All our science and economics is geared towards improving quality of life. We continue to look for optimising solar energy. We use investments to fund these development. All geared to imagining a bright future. Correctly predicting it. And optimising our individual chance of survival.

Today, we sell comfort.

Once upon a time, human survival was dependent on securing food as it was a scarce resource. Fighting tigers as self-preservation to differentiate our species with other species.

Then we evolved, we started farming. We tamed the plants that could be used and stored. We domesticated cattle to help plow in our agriculture enterprise. We learnt that milk from cows can be consumed by humans. It nourishes us as well as the calf.

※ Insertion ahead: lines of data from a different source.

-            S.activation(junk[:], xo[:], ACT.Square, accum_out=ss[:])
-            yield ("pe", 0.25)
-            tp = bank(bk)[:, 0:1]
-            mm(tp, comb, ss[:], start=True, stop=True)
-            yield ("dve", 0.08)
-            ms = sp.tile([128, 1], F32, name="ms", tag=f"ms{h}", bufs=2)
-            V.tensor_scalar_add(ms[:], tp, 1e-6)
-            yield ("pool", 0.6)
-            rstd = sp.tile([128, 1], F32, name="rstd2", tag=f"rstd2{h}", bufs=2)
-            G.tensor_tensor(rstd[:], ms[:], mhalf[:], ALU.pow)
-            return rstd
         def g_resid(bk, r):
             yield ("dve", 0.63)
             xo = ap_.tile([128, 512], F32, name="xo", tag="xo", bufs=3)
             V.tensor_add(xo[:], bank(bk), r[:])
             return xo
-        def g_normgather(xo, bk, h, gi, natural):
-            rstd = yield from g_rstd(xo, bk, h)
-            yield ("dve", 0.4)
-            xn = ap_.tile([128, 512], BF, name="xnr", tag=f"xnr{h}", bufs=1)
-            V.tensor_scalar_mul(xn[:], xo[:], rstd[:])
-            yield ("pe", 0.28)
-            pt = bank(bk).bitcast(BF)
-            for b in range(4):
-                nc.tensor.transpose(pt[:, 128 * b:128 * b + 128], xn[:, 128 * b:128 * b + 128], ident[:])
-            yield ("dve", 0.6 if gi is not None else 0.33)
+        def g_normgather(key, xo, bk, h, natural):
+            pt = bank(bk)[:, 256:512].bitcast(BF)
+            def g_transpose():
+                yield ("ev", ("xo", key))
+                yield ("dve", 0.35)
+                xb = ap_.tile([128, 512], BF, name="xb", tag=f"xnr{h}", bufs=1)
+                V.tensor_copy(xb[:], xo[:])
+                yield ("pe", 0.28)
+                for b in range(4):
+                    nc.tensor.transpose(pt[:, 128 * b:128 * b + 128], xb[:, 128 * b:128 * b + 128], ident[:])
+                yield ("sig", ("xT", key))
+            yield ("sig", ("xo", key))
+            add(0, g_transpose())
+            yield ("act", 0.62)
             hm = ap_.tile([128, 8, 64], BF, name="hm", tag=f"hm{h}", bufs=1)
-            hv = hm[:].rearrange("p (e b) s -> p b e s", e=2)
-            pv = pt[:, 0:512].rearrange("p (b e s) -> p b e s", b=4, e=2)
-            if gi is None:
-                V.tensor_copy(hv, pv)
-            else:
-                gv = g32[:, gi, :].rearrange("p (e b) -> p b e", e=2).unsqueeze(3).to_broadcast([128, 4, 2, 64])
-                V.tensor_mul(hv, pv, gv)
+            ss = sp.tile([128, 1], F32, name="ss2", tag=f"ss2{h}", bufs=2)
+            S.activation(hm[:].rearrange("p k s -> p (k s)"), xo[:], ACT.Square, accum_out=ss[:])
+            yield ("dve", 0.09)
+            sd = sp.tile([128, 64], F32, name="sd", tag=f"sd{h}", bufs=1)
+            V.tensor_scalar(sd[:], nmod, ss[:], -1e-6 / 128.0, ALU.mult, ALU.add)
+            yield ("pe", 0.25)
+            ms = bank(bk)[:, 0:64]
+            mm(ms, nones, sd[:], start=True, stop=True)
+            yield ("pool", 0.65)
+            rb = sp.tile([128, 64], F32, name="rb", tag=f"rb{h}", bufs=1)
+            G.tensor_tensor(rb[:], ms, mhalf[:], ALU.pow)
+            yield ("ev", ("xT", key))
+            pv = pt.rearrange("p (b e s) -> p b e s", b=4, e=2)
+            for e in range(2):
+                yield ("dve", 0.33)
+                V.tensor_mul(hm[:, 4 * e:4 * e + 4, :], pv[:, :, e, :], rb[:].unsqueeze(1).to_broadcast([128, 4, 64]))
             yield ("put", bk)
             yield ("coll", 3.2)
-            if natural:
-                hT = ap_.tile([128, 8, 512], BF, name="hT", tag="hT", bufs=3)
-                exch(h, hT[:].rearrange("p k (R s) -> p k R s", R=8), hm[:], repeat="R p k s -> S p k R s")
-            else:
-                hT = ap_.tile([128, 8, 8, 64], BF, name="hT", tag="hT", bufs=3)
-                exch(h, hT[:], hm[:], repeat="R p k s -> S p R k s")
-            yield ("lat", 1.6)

We optimized some more. We processed that milk to create butter. We processed the grain to create bread. This bread and butter was easy to spoil. The process from grain to bread and milk to butter took time and effort, far more than the store brought toast with butter we enjoy today in an instant.

Therefore we optimized the production by mass producing both bread and butter. It moved from an individual house to a business. Then we invented refrigeration. Added chemicals to prolong shelf-life to increase the chances of survival of the business not the individual.

Before long, the grain was also optimized. Genetically modified to resist virus and pests. To maximise yield at the cost of nutrient. The preservatives that are added in minute quantities is conclusively causing cancer.

And then, in a full circle, we even optimise the tiny inconveniences we created along the way. We have now created heating spoons to ease the spreading of cold refrigerated butter. To optimise for time and convenience.

At what point does the optimization for comfort stop? Is there a minimum threshold of effort that needs to be consumed and not optimized. Is effort really the enemy? Does the 30-40 minutes to make fresh breakfast really a waste of time?

So the question remains, can life really be optimized? If so, are we optimising for the correct metrics?